L'adolescent, qui se trouvait avec deux autres jeunes hommes, était connu des autorités et devait être jugé pour usage illégal d'une arme et résistance aux forces de l'ordre lors d'une arrestation. Après les événements, mercredi soir, quelque 200 personnes seraient descendues dans la rue, conspuant la police et bloquant la circulation. Jeudi, vers 18 heures, une foule s'est rassemblée sur le lieu de l'incident pour prier et allumer des bougies. Une manifestation dans l'ensemble pacifique a ensuite eu lieu dans le quartier. Des drapeaux américains ont été brûlés ou piétinés. Vers 10 heures, les choses ont dégénéré : des policiers ont chargé après qu'un officier a été blessé. Du gaz lacrymogène, un véhicule blindé et des dizaines de véhicules de police ont ensuite été mobilisés pour disperser les manifestants, dont la plupart ont quitté les lieux vers 1 heure du matin, précise le quotidien local St. Louis Post-Dispatch. La mort de Vonderrit D. Myers Jr. intervient juste avant un "week-end de résistance" organisé dans la région de Saint-Louis pour protester contre les pratiques des forces de l'ordre suite à la mort de Michael Brown, l'adolescent noir de 18 ans tué le 9 août dernier à Ferguson, dans la banlieue de Saint-Louis, note The New York Times. "La police se prépare à un week-end de manifestations", informe le St. Louis Post-Dispatch : 6 000 à 10 000 manifestants de tout le pays devraient prendre part pendant plusieurs jours à des marches, des rassemblements et des actes de désobéissance civile, selon un porte-parole de la manifestation.
Jeudi 13 novembre au soir, plusieurs dizaines de personnes se sont réunies dans l'entresol d'une église pour décider de ce qu'elles feront si le grand jury décide de ne pas inculper Darren Wilson, l'agent de police blanc qui a abattu Michael Brown, un jeune Noir non armé, il y a trois mois. Parmi les idées avancées : descendre en masse au siège des autorités du comté à 7 heures du matin le lendemain de l'annonce. Depuis août, les manifestants – dont certains appartiennent à des organisations établies et d'autres à de nouvelles organisations comme Hands Up United et Lost Voices – affluent pour protester non seulement contre la mort de Michael Brown mais aussi contre la question plus vaste du profilage racial et du comportement de la police. La décision du Grand Jury est attendue dans les tous prochains jours et les diverses organisations se préparent à protester contre un non-lieu que certains jugent inévitable. Elles mettent au point des "règles d'engagement" pour les contacts avec la police, font circuler de longues listes d'équipement (comprenant, entre autres, bandages et lunettes incassables) et établissent des "espaces sûrs" où les manifestants pourront se réfugier pour échapper au froid – ou aux gaz lacrymogènes.

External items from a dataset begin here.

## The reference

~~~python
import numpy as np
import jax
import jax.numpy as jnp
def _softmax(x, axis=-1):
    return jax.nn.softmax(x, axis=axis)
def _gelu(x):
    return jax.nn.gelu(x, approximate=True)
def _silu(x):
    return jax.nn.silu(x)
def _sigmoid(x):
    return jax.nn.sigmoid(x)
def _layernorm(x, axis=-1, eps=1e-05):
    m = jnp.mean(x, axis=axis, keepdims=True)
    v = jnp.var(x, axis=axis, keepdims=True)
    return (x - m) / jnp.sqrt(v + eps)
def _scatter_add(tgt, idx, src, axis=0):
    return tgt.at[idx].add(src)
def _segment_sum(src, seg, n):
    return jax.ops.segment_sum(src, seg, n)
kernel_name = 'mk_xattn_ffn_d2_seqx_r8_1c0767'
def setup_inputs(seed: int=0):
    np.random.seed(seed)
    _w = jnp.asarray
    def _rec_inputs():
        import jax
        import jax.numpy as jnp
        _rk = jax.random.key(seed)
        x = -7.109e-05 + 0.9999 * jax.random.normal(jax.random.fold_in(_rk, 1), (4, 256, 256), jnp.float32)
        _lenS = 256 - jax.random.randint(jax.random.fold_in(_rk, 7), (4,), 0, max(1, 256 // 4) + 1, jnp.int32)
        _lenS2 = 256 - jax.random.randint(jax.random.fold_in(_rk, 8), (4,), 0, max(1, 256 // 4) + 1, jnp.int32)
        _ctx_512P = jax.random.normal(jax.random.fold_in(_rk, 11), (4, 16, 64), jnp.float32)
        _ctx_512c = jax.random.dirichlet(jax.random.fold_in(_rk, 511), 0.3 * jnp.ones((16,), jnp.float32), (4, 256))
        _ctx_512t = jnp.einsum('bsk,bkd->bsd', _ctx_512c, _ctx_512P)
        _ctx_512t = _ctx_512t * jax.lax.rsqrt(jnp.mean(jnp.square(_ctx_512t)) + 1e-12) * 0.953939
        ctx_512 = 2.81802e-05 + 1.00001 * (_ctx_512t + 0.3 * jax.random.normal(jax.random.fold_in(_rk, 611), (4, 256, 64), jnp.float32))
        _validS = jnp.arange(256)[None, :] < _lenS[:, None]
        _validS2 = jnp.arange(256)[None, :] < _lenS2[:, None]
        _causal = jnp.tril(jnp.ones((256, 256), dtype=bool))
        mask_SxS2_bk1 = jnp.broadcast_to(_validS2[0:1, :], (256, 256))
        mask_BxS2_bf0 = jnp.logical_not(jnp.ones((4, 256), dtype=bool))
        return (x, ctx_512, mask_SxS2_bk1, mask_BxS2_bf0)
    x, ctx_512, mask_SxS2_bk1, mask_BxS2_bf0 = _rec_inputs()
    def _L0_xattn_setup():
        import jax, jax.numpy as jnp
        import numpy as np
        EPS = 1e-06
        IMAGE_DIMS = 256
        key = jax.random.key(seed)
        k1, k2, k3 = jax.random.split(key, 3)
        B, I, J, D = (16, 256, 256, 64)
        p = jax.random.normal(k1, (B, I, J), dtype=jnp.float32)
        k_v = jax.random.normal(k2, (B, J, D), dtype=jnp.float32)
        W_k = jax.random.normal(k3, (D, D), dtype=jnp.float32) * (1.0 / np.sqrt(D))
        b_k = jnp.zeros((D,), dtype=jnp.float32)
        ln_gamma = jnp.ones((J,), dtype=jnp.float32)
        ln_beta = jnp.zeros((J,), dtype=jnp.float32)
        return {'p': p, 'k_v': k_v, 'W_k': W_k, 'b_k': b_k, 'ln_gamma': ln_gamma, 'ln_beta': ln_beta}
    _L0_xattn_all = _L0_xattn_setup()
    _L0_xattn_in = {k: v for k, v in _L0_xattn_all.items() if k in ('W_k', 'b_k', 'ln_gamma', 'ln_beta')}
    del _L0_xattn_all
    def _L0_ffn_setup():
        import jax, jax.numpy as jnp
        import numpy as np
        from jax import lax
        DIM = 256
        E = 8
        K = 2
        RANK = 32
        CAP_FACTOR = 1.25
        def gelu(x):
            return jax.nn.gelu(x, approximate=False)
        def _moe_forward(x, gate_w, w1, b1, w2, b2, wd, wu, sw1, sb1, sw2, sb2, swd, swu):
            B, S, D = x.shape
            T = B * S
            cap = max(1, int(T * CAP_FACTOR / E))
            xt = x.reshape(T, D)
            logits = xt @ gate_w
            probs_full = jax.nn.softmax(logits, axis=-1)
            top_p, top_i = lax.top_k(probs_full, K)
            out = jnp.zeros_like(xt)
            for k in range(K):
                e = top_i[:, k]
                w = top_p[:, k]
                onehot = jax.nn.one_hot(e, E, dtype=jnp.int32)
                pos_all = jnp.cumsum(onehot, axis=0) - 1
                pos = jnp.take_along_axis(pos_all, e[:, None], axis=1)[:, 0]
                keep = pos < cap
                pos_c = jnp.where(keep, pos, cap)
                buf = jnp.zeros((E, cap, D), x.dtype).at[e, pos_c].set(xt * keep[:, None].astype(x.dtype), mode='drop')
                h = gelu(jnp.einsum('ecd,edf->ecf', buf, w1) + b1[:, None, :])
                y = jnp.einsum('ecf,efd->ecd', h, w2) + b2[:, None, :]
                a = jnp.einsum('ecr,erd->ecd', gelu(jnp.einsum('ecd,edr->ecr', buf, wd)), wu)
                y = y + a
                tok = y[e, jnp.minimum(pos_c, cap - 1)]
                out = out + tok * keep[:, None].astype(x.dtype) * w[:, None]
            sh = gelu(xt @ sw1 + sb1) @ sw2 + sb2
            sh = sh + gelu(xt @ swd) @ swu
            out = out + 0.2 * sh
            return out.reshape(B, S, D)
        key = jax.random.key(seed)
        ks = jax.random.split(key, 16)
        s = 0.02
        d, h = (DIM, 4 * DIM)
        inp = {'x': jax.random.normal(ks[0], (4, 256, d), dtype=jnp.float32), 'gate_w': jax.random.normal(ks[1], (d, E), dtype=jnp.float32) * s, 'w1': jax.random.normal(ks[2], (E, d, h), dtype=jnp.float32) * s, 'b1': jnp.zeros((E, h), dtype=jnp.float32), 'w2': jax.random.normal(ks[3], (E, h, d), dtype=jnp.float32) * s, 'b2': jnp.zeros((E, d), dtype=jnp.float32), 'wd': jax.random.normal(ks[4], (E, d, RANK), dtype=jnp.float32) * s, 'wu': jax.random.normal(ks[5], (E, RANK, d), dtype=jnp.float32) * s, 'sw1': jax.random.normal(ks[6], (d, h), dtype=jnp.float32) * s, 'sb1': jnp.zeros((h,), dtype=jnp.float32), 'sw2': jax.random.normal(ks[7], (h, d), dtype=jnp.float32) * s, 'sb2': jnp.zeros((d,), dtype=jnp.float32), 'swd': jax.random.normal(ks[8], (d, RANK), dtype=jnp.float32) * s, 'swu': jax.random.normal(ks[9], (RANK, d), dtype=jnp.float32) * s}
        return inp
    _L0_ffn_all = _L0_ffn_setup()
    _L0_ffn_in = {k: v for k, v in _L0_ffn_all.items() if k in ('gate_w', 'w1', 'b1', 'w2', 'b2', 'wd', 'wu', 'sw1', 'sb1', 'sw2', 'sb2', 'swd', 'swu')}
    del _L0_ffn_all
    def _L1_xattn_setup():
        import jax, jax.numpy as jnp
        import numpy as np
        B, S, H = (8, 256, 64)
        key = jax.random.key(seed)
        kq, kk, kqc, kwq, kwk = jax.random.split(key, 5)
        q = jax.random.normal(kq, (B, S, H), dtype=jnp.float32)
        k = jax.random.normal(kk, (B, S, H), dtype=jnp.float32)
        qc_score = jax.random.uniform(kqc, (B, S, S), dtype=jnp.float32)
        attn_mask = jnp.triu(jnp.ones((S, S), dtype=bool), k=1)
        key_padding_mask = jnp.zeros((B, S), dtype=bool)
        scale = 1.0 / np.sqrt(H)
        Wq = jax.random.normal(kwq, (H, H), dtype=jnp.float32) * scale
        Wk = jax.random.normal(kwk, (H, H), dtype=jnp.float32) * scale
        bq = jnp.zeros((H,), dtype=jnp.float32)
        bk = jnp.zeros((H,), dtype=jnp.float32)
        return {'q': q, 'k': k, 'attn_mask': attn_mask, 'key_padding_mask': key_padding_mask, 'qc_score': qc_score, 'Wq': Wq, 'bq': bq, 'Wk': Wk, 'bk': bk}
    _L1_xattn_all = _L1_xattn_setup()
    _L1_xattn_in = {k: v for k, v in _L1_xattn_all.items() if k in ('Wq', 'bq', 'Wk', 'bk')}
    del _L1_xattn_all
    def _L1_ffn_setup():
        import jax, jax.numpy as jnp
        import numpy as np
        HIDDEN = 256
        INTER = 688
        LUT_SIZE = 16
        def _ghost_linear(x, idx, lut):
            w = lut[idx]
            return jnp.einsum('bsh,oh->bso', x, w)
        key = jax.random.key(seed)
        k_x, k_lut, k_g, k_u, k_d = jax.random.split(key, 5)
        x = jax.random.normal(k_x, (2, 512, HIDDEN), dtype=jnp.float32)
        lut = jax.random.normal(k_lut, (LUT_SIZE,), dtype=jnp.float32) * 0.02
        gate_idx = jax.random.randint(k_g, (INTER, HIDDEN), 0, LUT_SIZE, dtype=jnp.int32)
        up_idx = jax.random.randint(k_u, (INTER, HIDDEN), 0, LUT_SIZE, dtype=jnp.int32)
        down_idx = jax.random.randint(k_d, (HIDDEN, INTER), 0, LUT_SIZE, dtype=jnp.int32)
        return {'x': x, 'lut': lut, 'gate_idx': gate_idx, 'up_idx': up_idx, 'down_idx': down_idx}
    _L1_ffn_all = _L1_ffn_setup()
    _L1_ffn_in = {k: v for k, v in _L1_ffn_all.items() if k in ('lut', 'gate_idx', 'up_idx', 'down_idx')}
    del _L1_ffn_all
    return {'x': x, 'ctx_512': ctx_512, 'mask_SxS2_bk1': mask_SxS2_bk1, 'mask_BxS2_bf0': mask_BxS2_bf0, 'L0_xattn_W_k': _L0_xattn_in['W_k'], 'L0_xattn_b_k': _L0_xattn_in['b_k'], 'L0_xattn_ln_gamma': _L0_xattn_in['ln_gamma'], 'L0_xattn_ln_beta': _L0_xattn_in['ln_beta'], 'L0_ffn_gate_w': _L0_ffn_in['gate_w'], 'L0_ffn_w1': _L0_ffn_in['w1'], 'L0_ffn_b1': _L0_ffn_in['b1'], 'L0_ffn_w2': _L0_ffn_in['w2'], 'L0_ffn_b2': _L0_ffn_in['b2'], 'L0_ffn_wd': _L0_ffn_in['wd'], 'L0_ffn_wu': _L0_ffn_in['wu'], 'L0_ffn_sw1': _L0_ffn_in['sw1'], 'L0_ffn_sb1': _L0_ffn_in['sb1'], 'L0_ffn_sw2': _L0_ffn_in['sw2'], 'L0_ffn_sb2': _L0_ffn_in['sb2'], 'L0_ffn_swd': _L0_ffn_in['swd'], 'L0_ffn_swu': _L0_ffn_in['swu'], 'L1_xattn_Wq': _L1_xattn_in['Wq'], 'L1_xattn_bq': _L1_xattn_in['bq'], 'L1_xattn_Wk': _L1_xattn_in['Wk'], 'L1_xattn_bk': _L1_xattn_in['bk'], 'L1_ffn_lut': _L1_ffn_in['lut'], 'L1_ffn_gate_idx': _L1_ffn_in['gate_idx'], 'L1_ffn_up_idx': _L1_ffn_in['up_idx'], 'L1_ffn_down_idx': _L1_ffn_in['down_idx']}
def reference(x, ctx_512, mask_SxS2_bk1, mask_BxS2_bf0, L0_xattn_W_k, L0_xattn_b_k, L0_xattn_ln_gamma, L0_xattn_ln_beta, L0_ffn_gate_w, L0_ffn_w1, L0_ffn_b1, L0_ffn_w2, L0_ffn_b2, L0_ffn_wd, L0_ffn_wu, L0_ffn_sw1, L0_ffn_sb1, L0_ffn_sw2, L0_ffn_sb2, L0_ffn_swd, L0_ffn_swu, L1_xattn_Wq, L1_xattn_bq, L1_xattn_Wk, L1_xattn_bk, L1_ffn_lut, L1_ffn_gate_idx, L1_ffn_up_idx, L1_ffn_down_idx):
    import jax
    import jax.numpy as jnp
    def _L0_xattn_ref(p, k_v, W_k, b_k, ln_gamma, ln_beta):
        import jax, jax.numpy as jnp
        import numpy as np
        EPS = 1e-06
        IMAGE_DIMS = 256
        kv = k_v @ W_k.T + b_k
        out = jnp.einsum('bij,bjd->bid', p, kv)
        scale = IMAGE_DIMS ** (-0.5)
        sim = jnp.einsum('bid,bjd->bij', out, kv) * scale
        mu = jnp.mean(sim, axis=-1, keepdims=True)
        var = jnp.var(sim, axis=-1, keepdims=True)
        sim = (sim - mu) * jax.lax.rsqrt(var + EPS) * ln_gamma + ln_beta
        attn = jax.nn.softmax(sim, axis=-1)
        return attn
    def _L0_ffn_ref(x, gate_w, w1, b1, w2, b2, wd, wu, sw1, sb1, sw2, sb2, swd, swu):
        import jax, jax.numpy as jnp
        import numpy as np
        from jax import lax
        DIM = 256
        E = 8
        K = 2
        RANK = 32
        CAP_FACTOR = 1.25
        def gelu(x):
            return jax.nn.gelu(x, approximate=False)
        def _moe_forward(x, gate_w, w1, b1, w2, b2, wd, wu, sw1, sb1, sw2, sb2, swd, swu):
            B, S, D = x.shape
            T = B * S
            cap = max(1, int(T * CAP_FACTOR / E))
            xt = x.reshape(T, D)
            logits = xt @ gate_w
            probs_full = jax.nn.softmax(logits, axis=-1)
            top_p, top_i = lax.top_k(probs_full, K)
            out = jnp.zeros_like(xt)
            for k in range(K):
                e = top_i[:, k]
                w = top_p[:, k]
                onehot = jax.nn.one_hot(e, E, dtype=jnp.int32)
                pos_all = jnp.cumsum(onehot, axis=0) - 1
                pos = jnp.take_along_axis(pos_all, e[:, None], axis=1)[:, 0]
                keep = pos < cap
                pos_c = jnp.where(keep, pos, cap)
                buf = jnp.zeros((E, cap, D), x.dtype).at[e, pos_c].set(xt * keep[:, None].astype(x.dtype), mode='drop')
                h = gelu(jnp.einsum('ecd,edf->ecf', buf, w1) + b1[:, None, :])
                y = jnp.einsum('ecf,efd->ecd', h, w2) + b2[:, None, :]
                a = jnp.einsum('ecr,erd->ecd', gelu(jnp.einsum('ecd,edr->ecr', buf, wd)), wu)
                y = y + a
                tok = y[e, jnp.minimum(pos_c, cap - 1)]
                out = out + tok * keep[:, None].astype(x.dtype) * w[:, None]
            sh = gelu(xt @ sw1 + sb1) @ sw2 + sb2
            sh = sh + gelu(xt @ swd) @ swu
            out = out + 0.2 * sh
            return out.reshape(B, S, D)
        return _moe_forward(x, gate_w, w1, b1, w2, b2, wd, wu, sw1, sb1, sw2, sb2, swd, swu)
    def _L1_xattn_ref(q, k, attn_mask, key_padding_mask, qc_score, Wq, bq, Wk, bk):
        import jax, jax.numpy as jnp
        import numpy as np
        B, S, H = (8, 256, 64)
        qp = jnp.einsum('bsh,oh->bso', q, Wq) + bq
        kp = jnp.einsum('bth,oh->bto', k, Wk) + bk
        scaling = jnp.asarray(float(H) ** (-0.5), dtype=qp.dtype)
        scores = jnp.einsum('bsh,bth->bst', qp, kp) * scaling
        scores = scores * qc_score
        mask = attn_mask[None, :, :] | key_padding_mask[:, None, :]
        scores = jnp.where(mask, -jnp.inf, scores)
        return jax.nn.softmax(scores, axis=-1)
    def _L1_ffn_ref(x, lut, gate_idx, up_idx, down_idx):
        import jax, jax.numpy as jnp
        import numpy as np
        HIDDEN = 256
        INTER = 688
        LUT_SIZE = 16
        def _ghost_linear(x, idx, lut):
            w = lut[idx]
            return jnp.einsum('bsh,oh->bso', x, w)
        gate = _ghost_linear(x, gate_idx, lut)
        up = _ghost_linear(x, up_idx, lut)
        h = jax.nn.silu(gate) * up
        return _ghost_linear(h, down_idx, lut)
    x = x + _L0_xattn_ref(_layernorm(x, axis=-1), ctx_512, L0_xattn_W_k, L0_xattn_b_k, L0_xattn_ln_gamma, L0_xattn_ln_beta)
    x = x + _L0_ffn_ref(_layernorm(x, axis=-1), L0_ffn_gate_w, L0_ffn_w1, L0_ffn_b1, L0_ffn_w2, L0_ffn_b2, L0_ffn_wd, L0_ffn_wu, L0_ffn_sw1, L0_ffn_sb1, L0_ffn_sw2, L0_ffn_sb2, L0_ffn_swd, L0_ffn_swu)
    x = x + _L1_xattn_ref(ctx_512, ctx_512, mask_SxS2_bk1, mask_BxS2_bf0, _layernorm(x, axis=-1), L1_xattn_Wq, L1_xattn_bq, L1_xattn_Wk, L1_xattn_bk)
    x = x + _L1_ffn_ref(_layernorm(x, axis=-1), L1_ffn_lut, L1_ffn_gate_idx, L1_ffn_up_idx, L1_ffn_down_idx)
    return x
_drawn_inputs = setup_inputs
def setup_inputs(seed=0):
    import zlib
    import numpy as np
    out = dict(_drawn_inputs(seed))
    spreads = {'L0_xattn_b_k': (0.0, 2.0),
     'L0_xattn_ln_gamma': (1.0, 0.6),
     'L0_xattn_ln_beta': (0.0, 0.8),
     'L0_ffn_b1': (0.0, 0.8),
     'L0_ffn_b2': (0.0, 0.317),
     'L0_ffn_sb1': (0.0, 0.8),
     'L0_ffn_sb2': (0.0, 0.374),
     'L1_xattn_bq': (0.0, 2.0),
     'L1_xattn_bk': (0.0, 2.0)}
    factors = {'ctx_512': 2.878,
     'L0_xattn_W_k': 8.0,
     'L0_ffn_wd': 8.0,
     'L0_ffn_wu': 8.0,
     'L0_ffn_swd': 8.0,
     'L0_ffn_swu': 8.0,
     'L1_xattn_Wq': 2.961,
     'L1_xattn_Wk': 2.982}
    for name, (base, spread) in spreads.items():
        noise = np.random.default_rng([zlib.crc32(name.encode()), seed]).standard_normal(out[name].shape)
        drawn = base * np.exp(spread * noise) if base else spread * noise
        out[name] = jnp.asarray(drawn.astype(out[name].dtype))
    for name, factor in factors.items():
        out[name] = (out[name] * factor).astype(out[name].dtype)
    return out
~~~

Les manifestations avaient commencé immédiatement après la mort de Michael Brown, le 9 août. Pendant des jours, les gens ont défilé et scandé des slogans, et il y a eu quelques brefs épisodes de violence. Des magasins ont été pillés, les manifestants ont lancé des cocktails Molotov et essayé d'allumer des incendies, selon la police, qui a répliqué par des gaz lacrymogènes et des balles en caoutchouc. Une réaction exagérée selon les manifestants, pour qui la foule était pacifique, à l'exception de quelques éléments. Depuis, les choses se sont calmées mais les manifestations se poursuivent pratiquement tous les soirs. Une cinquantaine d'organisations se sont regroupées dans une coalition baptisée Don't Shoot [ne tirez pas] et les préparatifs vont bon train. Elles ont proposé "19 règles d'engagement" destinées à gérer les rapports avec les forces de l'ordre, entre autres une tolérance pour les "infractions mineures" (par exemple le jet de bouteilles d'eau) et un préavis de 48 heures avant l'annonce de la décision du grand jury. Certaines de ces règles ont été acceptées lors de négociations avec les autorités, d'autres ont été rejetées
Dès l'annonce de la décision du grand jury de ne pas inculper le policier blanc Darren Wilson, des émeutes se sont déclenchées à Ferguson et des manifestations spontanées ont eu lieu de New York à Los Angeles, en passant par Washington, Atlanta, Oakland et Philadelphie. Les photos à la une des sites de journaux américains sont impressionnantes : scènes d'émeutes, bâtiments et commerces incendiés, dispositif policier musclé sur fond de décoration de Thanksgiving. Comme attendu et malgré l'état d'urgence déclaré depuis plus d'une semaine par le gouverneur du Missouri Jay Nixon, malgré l'appel au calme lancé par le président Obama depuis la Maison-Blanche, la décision des jurés de n'engager aucune poursuite contre le policier blanc Darren Wilson qui a abattu le jeune noir Michael Brown à Ferguson le 9 août a dégénéré en une éruption de colère. "Des mois de colère et de frustration ont conduit à davantage de colère et de frustration, note The New York Times, qui décrit le chaos nocturne dans les rues de la ville de Ferguson. "Des magasins pillés et incendiés, des grenades explosives et lacrymogènes, des jets de pierres et même des coups de feu ont retenti dans Main Street", rapporte le journal, qui souligne que, dans le reste du pays, les rassemblements et manifestations spontanés se sont déroulés dans un calme relatif." Dans son éditorial, The Washington Post estime que le débat doit continuer aux Etats-Unis sur "la militarisation de la police, l'usage de la force et le traitement accordé aux minorités et en particulier aux Africains-Américains". Le quotidien de Washington insiste également sur le fait que "les forces de l'ordre dans tout le pays devraient être équipées de caméras embarquées, afin que toutes les arrestations et confrontations soient enregistrées." Le magazine The New Republic prend, pour sa part, le parti d'apostropher directement le président Obama et lui intime de faire le déplacement à Ferguson, afin de "prononcer enfin un véritable discours sur la question raciale".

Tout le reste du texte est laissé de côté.